The taste, after a bit of frying, is… very vegetal, but pleasant; so far I’ve added only oil and salt. But it is clearly not fully cooked, and I see now why the YouTube cook boiled hers prior to stuffing and frying. In goes a splash of water and on goes a lid; by the time the water has gone, the pieces are properly cooked, and now taste rather more squash-like. I’m eating a piece, way too hot, as I glance up at the mid-kitchen window just in time to see a lone cattle egret passing over the house. Their usual evening flight path means I mostly only see them off in the distance, so it’s a pleasant surprise, close enough that the identifying yellow breast is clearly visible.
Back to vegetables: chichindo—isn’t that a great word?—are really quite tasty, and I keep going back to the pan for more, trying as I do to find a better description for the flavor than vegetal and squash-like. Trying without success, I might add.
I would not use the word bland, like the author of the above-mentioned article, but as they later admit to having never actually tasted it, I suppose they get a pass.

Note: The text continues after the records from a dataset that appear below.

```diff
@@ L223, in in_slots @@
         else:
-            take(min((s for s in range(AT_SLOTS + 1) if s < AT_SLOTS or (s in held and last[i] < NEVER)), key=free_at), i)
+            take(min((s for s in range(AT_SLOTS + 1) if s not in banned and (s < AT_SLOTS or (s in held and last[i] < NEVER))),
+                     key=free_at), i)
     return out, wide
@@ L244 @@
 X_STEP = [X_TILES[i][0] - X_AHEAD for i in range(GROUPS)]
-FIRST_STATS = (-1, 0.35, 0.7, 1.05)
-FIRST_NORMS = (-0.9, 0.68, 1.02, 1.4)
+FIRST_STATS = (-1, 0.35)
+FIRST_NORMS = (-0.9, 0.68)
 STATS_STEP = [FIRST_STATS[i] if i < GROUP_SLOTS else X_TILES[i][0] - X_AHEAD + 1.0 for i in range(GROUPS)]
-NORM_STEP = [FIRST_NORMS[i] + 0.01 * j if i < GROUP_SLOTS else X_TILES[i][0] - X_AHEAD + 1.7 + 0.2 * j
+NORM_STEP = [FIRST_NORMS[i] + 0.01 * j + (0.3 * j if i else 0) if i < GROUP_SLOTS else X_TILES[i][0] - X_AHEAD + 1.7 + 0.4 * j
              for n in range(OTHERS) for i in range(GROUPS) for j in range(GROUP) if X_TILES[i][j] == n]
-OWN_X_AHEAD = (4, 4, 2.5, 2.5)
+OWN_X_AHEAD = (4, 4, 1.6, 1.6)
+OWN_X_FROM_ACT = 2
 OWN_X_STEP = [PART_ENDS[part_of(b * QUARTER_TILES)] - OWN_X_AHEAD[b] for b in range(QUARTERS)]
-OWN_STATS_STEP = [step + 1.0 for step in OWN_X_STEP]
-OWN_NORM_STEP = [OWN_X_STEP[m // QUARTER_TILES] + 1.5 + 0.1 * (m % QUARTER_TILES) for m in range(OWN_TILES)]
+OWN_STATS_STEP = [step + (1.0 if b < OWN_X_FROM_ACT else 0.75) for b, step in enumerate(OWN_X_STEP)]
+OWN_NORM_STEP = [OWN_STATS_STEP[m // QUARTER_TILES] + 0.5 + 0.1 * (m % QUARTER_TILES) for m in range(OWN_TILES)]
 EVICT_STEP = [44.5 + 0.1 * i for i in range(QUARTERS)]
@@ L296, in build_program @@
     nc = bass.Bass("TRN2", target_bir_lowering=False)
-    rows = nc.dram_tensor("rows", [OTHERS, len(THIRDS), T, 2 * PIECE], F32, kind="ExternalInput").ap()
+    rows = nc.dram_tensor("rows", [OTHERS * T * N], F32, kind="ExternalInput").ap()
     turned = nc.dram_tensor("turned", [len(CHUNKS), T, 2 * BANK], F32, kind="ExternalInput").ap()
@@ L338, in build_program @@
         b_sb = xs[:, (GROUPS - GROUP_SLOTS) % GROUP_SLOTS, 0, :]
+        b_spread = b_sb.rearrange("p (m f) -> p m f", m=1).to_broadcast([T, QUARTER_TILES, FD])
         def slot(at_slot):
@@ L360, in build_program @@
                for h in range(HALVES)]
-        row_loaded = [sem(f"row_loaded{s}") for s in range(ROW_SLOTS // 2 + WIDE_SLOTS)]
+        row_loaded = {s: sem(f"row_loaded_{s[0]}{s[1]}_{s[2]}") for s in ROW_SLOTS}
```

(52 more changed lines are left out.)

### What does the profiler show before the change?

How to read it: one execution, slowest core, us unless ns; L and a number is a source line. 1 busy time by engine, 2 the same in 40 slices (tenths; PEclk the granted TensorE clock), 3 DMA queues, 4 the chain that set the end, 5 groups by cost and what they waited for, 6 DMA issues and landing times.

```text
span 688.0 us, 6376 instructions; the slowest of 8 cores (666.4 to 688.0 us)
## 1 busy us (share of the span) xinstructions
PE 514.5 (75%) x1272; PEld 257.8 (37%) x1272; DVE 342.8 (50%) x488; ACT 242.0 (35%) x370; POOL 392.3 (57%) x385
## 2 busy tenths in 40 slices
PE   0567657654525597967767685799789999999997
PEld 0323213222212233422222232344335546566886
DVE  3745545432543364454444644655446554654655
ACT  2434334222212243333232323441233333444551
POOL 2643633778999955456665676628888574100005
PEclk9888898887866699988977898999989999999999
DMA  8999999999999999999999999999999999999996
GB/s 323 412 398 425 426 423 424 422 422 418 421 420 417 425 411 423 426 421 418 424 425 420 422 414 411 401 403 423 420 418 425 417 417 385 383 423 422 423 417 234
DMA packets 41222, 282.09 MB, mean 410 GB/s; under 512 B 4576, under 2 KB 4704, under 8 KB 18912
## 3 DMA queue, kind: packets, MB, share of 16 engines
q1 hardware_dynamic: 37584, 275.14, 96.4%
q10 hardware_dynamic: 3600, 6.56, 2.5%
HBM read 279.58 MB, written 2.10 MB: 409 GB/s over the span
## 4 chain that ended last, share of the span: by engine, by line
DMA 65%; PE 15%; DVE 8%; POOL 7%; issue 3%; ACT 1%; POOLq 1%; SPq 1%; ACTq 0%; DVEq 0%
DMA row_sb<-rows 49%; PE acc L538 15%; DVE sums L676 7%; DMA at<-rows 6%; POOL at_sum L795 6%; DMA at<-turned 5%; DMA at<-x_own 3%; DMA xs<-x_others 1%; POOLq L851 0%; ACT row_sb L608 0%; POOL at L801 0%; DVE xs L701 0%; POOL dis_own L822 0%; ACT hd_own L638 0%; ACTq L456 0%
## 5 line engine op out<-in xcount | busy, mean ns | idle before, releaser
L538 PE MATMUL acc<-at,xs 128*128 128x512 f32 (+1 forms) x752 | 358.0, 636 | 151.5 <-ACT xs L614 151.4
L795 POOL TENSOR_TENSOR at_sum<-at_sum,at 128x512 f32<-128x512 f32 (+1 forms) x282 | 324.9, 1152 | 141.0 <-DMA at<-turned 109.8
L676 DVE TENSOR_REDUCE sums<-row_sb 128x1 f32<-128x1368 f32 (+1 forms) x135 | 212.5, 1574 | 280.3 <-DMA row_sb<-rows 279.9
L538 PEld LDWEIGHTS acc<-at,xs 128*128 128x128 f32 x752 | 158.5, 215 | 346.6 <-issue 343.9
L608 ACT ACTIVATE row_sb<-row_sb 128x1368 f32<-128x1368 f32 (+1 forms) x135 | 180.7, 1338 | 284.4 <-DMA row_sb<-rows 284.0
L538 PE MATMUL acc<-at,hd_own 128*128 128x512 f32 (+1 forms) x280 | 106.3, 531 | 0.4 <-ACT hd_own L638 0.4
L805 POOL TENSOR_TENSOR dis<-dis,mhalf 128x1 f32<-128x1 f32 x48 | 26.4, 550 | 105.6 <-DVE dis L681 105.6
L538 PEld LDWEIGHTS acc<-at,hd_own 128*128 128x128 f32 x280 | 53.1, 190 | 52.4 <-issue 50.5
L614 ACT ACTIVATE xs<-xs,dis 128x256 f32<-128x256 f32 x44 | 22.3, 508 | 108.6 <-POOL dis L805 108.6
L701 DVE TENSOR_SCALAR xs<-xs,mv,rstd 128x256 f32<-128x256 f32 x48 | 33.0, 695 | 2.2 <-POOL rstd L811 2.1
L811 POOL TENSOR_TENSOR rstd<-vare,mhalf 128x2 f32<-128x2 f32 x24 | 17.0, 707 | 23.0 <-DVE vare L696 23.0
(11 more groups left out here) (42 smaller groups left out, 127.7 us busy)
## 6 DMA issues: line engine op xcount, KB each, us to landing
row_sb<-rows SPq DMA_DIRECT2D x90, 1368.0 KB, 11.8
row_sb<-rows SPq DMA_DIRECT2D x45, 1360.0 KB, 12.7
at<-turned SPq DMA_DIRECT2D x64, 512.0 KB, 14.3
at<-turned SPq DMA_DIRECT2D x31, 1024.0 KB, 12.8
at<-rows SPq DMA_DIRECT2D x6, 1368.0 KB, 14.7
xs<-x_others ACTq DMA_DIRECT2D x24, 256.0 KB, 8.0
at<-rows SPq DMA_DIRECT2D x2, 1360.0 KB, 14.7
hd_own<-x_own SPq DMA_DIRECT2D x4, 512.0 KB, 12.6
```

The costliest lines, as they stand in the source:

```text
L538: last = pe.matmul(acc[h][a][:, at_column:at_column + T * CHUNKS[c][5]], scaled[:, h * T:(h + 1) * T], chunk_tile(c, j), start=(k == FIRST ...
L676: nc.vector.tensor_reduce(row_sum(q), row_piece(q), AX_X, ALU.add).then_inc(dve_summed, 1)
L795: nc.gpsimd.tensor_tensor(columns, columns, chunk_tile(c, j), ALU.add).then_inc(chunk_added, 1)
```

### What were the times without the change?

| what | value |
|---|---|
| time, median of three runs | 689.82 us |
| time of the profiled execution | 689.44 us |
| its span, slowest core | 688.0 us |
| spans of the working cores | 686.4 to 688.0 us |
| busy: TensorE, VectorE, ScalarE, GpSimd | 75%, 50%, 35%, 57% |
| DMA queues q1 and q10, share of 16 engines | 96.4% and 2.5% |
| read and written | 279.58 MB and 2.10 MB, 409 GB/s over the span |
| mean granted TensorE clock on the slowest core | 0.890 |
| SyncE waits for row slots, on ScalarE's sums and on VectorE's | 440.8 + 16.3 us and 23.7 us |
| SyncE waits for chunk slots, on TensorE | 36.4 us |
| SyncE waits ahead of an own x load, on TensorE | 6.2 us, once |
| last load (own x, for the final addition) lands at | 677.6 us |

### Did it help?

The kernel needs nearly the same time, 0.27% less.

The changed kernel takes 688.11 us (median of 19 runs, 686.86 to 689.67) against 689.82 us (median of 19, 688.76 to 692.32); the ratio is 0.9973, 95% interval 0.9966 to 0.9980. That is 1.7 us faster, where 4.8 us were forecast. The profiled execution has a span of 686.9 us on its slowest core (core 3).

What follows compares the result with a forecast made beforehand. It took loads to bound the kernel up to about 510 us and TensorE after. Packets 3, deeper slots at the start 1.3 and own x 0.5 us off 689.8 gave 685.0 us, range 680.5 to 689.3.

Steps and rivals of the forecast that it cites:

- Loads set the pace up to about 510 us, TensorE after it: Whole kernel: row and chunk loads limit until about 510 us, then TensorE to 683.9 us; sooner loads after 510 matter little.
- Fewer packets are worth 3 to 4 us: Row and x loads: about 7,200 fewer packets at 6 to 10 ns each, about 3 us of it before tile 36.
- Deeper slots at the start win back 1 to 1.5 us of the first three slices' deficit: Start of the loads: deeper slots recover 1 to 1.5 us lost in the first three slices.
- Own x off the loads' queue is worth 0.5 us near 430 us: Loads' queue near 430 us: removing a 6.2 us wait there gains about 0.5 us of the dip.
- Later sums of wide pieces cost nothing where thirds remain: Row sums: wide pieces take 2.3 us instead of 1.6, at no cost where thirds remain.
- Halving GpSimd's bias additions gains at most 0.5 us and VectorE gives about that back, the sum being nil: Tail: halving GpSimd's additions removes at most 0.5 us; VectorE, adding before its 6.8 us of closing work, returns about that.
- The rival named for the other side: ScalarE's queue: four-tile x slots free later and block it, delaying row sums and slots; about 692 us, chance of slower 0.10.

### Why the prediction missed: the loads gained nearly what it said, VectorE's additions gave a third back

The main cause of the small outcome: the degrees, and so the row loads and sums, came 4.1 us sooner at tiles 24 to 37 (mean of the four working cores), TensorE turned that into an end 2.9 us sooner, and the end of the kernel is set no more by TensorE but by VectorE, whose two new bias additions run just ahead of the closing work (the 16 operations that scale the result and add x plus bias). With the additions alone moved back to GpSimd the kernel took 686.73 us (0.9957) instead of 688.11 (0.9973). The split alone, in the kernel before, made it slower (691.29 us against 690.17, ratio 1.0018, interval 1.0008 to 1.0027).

Bland, in my mind, is reserved for, say, ishkush (chayote), which really I find not just bland but completely tasteless. (This opinion once caused indignation in a friend of mine, who claimed it is one of his family’s favorite vegetables that he cooks for them all the time; I was equally surprised that it was common enough in the European country where they live to be on regular menu rotation in their household, since I’d not been familiar with it before coming to Nepal. And as far as it being tasteless, well, I stand by it.)
After eating more from the pan than I expected, I’m using a cheat: the end of a curry, a delicious favorite that I’ll write about before long, I’m sure. It’s nearly all gravy, but it goes into the chichindo, along with some steamed broccoli and cauliflower I had leftover in my fridge. Eaten over rice, it was as delicious as it was unphotogenic.
Anybody out there a snake gourd aficionado? Let me know how you enjoy it, because this is one I will be cooking again.